Task requirements :: In the data below, find the line containing "when n > 1.", then set down that line and every later line up to and including the line containing "2. Does any", exactly.

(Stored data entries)
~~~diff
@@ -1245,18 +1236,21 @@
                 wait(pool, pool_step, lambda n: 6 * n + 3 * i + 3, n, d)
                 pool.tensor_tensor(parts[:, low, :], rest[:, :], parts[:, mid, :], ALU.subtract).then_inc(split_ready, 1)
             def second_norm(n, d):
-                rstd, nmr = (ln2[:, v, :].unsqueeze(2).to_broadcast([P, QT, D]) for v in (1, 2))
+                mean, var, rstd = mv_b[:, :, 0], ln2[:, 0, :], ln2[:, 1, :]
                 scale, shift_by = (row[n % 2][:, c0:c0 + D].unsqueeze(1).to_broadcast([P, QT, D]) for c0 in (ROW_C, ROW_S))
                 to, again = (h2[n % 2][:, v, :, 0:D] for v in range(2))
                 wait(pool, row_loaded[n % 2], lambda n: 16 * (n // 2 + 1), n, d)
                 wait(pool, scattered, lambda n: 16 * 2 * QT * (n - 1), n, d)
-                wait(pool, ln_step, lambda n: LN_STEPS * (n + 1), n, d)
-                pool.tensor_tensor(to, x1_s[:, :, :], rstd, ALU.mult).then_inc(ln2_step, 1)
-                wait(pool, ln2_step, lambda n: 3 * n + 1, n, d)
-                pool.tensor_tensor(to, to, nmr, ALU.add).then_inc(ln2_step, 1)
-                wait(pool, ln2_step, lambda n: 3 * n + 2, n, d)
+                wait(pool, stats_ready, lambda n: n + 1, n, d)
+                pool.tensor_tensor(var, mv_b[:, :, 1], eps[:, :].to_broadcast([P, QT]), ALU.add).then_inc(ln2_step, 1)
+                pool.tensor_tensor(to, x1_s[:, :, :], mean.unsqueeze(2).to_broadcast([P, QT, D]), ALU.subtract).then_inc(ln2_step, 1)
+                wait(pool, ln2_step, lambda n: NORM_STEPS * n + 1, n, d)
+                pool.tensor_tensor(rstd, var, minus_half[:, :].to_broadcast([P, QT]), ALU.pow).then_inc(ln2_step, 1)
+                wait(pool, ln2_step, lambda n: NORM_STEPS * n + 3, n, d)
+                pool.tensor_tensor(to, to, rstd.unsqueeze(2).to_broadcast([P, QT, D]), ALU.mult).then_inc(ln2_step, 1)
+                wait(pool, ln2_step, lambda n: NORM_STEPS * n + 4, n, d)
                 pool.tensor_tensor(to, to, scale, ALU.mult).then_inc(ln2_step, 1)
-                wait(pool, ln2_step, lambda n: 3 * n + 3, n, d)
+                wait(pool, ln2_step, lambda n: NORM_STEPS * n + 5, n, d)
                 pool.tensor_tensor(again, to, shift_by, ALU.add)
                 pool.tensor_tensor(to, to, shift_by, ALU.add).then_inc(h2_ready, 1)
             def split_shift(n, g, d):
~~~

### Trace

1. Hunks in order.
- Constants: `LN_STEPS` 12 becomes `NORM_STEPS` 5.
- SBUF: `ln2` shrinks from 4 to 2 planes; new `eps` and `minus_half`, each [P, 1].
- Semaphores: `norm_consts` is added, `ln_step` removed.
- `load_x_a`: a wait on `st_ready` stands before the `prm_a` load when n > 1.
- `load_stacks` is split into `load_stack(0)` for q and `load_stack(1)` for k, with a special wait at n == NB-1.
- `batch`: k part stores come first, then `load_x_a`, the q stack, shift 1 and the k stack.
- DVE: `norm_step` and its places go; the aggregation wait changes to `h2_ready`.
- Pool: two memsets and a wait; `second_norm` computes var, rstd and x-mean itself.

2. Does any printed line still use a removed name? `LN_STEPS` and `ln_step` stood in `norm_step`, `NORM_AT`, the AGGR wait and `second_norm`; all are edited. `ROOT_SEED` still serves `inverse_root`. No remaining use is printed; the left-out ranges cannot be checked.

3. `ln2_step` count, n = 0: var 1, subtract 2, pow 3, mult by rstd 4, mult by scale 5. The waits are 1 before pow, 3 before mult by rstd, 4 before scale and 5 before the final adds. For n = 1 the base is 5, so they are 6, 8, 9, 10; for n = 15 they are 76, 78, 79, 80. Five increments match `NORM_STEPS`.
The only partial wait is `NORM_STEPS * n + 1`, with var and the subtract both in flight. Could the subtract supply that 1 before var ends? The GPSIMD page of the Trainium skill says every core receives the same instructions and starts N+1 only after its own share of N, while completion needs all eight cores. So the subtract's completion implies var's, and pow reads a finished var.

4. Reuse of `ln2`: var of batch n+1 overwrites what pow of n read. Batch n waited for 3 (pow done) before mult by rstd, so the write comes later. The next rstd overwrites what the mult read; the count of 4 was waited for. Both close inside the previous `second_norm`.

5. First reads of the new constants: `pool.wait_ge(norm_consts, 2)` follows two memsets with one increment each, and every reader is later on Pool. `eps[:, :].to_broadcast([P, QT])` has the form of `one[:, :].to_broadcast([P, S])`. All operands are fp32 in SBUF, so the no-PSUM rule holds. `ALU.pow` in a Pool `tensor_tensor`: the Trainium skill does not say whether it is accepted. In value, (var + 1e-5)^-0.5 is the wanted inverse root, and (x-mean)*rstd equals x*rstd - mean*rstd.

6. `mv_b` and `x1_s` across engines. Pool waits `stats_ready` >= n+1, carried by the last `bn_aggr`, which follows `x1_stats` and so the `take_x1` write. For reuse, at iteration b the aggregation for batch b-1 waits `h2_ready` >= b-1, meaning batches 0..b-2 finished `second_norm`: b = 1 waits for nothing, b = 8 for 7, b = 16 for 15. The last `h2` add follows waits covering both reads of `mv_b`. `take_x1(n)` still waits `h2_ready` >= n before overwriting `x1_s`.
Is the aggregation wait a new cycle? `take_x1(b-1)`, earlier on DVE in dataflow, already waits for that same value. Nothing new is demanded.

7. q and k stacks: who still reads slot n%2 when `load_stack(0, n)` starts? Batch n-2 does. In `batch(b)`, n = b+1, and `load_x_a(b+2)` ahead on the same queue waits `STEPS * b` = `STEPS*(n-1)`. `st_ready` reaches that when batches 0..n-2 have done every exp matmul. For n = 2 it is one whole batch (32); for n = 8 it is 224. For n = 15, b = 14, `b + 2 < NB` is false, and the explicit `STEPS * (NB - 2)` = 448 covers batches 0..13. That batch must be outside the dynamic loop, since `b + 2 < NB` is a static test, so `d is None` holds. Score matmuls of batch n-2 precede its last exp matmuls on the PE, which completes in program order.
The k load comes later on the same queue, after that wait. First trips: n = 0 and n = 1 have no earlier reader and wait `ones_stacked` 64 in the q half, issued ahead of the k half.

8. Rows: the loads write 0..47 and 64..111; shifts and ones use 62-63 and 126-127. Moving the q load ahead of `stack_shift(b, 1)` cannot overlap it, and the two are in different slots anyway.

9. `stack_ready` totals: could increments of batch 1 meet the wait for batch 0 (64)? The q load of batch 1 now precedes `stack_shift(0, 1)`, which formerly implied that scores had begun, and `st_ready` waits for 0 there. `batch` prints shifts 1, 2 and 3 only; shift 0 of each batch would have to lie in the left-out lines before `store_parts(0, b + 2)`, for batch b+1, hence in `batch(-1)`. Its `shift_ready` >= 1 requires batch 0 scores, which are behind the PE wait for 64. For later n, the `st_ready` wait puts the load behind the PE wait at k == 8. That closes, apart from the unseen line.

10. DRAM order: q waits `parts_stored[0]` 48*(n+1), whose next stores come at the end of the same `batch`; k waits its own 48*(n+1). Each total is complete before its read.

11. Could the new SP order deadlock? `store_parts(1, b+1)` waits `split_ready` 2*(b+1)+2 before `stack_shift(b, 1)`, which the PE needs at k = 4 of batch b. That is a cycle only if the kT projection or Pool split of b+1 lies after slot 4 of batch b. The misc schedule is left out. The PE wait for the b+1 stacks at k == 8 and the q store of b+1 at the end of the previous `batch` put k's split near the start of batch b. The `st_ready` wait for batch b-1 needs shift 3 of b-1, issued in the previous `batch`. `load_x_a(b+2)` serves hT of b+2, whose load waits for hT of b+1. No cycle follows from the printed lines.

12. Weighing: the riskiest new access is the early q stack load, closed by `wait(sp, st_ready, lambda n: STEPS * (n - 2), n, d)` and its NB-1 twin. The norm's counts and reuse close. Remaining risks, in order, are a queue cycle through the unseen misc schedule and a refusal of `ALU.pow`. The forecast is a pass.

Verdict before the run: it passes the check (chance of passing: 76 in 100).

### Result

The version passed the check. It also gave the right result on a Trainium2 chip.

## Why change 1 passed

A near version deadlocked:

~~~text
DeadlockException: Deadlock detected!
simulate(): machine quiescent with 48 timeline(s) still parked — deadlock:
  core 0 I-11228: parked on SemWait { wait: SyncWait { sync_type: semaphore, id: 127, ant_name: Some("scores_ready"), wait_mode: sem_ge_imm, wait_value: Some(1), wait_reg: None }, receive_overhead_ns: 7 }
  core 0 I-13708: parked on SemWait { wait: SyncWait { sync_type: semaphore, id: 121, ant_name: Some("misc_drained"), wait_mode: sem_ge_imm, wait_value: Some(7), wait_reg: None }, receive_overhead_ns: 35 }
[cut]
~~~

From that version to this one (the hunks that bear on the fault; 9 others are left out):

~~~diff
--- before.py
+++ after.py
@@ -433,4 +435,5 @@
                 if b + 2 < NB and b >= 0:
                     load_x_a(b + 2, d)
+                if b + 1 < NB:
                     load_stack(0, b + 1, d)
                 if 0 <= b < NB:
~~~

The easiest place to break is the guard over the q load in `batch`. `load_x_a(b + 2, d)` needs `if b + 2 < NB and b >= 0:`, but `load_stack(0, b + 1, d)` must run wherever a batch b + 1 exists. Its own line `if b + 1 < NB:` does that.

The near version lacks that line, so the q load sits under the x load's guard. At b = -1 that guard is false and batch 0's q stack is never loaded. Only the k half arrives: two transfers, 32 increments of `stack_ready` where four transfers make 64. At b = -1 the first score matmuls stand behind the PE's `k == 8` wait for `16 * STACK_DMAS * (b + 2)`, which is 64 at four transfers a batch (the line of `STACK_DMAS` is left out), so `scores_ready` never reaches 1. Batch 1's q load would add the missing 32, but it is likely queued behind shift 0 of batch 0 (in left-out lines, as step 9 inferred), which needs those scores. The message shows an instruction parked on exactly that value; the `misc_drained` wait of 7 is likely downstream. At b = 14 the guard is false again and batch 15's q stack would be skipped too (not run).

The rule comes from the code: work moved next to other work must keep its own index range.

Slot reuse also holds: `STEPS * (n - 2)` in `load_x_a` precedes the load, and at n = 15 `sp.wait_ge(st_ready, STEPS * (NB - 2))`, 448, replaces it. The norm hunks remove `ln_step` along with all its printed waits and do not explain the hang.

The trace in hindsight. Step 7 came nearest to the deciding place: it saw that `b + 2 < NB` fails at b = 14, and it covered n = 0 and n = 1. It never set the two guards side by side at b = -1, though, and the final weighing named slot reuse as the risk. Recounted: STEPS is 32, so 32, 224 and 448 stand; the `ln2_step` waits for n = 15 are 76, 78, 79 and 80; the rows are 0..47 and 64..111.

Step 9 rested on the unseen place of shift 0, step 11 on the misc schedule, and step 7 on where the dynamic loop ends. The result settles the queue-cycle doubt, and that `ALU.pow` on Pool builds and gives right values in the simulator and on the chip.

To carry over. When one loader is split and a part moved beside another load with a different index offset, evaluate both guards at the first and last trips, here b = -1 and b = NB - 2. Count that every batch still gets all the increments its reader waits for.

Response box ::
- `load_x_a`: a wait on `st_ready` stands before the `prm_a` load when n > 1.
- `load_stacks` is split into `load_stack(0)` for q and `load_stack(1)` for k, with a special wait at n == NB-1.
- `batch`: k part stores come first, then `load_x_a`, the q stack, shift 1 and the k stack.
- DVE: `norm_step` and its places go; the aggregation wait changes to `h2_ready`.
- Pool: two memsets and a wait; `second_norm` computes var, rstd and x-mean itself.

2. Does any printed line still use a removed name? `LN_STEPS` and `ln_step` stood in `norm_step`, `NORM_AT`, the AGGR wait and `second_norm`; all are edited. `ROOT_SEED` still serves `inverse_root`. No remaining use is printed; the left-out ranges cannot be checked.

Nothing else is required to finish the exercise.